Christian Kontz (GSB): Do ESG investors care about carbon emissions?
Room 366, Shriram Center for Bioengineering and Chemical Engineering
Stanford, CA 94305
Christian Kontz: Do ESG investors care about carbon emissions?
Evidence from securitized auto loans
Abstract: Securitized auto loans present a clean empirical setting for studying the effects of ESG investing on asset prices and quantities. I show that auto ABS of issuers with high ESG scores have 10% lower issuance spreads. The observed differences in spreads imply that investors derive ESG convenience yields of 0.28% per annum, on average.

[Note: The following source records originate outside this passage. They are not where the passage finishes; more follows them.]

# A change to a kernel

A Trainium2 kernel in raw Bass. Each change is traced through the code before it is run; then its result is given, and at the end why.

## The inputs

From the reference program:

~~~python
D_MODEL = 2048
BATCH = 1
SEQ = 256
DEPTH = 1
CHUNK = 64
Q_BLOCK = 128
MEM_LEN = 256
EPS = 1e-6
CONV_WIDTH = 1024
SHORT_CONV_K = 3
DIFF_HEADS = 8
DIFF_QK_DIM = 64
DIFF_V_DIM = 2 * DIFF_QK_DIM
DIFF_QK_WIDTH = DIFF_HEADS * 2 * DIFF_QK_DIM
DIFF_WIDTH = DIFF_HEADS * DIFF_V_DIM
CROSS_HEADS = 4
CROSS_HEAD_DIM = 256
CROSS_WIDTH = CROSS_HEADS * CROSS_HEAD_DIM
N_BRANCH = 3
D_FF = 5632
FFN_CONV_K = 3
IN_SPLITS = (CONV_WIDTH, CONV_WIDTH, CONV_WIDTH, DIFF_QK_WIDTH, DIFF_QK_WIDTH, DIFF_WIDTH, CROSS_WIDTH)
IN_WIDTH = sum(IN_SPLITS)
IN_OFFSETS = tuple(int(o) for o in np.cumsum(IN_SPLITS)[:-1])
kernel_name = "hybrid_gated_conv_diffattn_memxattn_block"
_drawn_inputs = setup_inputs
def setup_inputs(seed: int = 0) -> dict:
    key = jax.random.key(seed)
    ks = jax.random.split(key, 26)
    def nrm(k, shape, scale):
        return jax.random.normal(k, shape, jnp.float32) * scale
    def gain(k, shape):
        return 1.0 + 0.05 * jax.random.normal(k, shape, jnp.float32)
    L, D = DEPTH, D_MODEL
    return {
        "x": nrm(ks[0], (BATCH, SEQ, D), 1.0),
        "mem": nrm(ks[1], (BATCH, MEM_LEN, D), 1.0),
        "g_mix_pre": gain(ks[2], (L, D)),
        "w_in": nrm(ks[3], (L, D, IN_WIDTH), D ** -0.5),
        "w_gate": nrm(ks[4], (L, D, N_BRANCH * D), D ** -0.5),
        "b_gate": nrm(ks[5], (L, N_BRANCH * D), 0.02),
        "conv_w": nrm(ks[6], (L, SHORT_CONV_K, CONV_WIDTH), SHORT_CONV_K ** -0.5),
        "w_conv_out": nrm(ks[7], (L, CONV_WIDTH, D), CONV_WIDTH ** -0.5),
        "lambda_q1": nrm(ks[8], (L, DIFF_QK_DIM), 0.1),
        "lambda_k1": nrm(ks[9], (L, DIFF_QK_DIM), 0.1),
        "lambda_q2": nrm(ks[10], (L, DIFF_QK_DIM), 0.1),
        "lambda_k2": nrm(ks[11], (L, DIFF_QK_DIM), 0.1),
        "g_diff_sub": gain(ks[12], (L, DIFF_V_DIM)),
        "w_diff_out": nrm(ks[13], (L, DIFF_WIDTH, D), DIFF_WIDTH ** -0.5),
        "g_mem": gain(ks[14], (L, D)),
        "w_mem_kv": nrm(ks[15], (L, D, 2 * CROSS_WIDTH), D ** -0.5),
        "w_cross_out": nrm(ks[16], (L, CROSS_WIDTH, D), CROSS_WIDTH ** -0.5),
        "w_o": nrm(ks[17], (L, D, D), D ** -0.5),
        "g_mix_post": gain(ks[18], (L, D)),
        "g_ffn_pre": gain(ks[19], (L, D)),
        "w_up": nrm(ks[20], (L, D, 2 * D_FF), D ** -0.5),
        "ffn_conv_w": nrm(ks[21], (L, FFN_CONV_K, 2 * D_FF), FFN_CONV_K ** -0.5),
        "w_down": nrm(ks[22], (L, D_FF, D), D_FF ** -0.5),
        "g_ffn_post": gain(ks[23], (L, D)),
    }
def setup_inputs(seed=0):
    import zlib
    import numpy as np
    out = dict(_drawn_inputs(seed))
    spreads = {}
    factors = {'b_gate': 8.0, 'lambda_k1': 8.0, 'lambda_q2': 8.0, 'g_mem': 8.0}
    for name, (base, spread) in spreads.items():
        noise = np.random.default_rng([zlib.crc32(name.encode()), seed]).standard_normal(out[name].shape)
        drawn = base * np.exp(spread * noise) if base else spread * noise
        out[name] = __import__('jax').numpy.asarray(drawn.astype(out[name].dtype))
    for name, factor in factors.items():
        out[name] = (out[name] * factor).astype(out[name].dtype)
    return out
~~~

This convenience yield nearly tripled from 0.14% in 2017 to 0.39% in 2022. However, I show that the focus on issuer ESG scores instead of CO2 emission also lowers the cost of capital for high-emission auto ABS by 6%, which is likely driven by the fact that commonly used ESG scores are positively correlated with the CO2 emission of collateral pools. I further document that ESG mutual funds hold positions across the full distribution of CO2 emissions and invest more in auto ABS whose issuers have higher ESG scores, even if those securities have a higher CO2 emission intensity. These findings raise questions about the effectiveness of ESG investment strategies in addressing environmental externalities.
Bio: Christian Kontz is a third-year Finance PhD student at Stanford Graduate School of Business. His research interest span topics in asset pricing and corporate finance related to climate finance, ESG and sustainability, and innovation.